Banks process hundreds of pages of pay stubs, W-2s, and bank statements.
Not all extractors are created equal. When evaluating RPA software for your "RPA extractor" needs, consider the following matrix:
| Feature | Entry-Level (Power Automate) | Enterprise (UiPath / AA) | Specialist (ABBYY / Rossum) | | :--- | :--- | :--- | :--- | | Handwriting Recognition | No | Limited (via AI Center) | Yes | | Table Extraction | Basic (Excel only) | Excellent (Dynamic tables) | Excellent (Nested tables) | | Confidence Scoring | No | Yes (Human-in-the-loop required) | Yes (Auto-validation) | | Latency | Fast (<200ms) | Moderate (500ms) | Slower (2-5s per page) |
Recommendation: Start with the native extractor inside your existing RPA tool (e.g., UiPath's "Data Scraping" wizard). If you are processing more than 5,000 documents a month with high variance, invest in a dedicated IDP engine (like ABBYY FlexiCapture) that integrates with your RPA orchestrator.
Offers flexibility in how data is targeted:
Use this table to document each field you extract:
| Field Name (output) | Source Path (selector / regex / cell) | Data Type | Validation Rule | Fallback Value | |---------------------|----------------------------------------|-----------|----------------|----------------| | InvoiceNumber | //div[@class='inv-num']/text() | String | Not empty | "MISSING" | | DueDate | table row 3, col 2 | Date | yyyy-MM-dd | +30 days from today | | TotalAmount | after "$" until space | Decimal | >0 | 0.0 |
Banks process hundreds of pages of pay stubs, W-2s, and bank statements.

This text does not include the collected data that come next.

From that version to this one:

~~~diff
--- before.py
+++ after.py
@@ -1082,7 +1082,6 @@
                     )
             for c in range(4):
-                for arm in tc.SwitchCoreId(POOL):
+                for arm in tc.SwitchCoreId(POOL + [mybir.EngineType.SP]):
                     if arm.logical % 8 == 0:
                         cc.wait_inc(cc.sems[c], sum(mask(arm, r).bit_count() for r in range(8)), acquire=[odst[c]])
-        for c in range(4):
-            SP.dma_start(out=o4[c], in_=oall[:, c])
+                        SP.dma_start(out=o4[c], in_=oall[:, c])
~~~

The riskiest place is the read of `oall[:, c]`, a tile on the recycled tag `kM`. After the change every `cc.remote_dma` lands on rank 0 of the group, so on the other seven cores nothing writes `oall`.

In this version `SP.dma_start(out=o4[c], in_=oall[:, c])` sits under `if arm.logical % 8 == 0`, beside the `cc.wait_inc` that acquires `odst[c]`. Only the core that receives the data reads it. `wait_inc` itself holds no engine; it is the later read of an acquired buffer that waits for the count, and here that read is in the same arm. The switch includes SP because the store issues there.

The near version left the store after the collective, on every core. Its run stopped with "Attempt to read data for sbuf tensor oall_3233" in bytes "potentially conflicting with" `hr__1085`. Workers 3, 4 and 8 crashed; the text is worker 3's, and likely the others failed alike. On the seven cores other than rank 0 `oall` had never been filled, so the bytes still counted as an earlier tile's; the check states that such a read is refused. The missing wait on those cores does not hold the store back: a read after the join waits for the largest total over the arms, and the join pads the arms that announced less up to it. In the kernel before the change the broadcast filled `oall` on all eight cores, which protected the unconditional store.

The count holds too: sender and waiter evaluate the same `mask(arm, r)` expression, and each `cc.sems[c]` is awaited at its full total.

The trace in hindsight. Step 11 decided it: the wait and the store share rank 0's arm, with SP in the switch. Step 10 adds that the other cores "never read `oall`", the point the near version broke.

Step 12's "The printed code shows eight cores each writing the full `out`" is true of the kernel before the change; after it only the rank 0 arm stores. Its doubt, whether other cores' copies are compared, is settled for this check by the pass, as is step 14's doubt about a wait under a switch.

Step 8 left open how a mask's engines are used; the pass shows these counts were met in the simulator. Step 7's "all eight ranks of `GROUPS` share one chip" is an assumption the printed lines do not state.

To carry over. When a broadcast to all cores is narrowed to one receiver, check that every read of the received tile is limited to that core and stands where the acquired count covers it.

Not all extractors are created equal. When evaluating RPA software for your "RPA extractor" needs, consider the following matrix: rpa extractor
| Feature | Entry-Level (Power Automate) | Enterprise (UiPath / AA) | Specialist (ABBYY / Rossum) | | :--- | :--- | :--- | :--- | | Handwriting Recognition | No | Limited (via AI Center) | Yes | | Table Extraction | Basic (Excel only) | Excellent (Dynamic tables) | Excellent (Nested tables) | | Confidence Scoring | No | Yes (Human-in-the-loop required) | Yes (Auto-validation) | | Latency | Fast (<200ms) | Moderate (500ms) | Slower (2-5s per page) | Banks process hundreds of pages of pay stubs,
Recommendation: Start with the native extractor inside your existing RPA tool (e.g., UiPath's "Data Scraping" wizard). If you are processing more than 5,000 documents a month with high variance, invest in a dedicated IDP engine (like ABBYY FlexiCapture) that integrates with your RPA orchestrator. If you are processing more than 5,000 documents
Offers flexibility in how data is targeted:
Use this table to document each field you extract:
| Field Name (output) | Source Path (selector / regex / cell) | Data Type | Validation Rule | Fallback Value | |---------------------|----------------------------------------|-----------|----------------|----------------| | InvoiceNumber | //div[@class='inv-num']/text() | String | Not empty | "MISSING" | | DueDate | table row 3, col 2 | Date | yyyy-MM-dd | +30 days from today | | TotalAmount | after "$" until space | Decimal | >0 | 0.0 |
DataSolid continues to evolve: with a new look, new telephone number and a new extended partner solutions.What remains the same? Our claim to be there for you - personal, technical, reliable.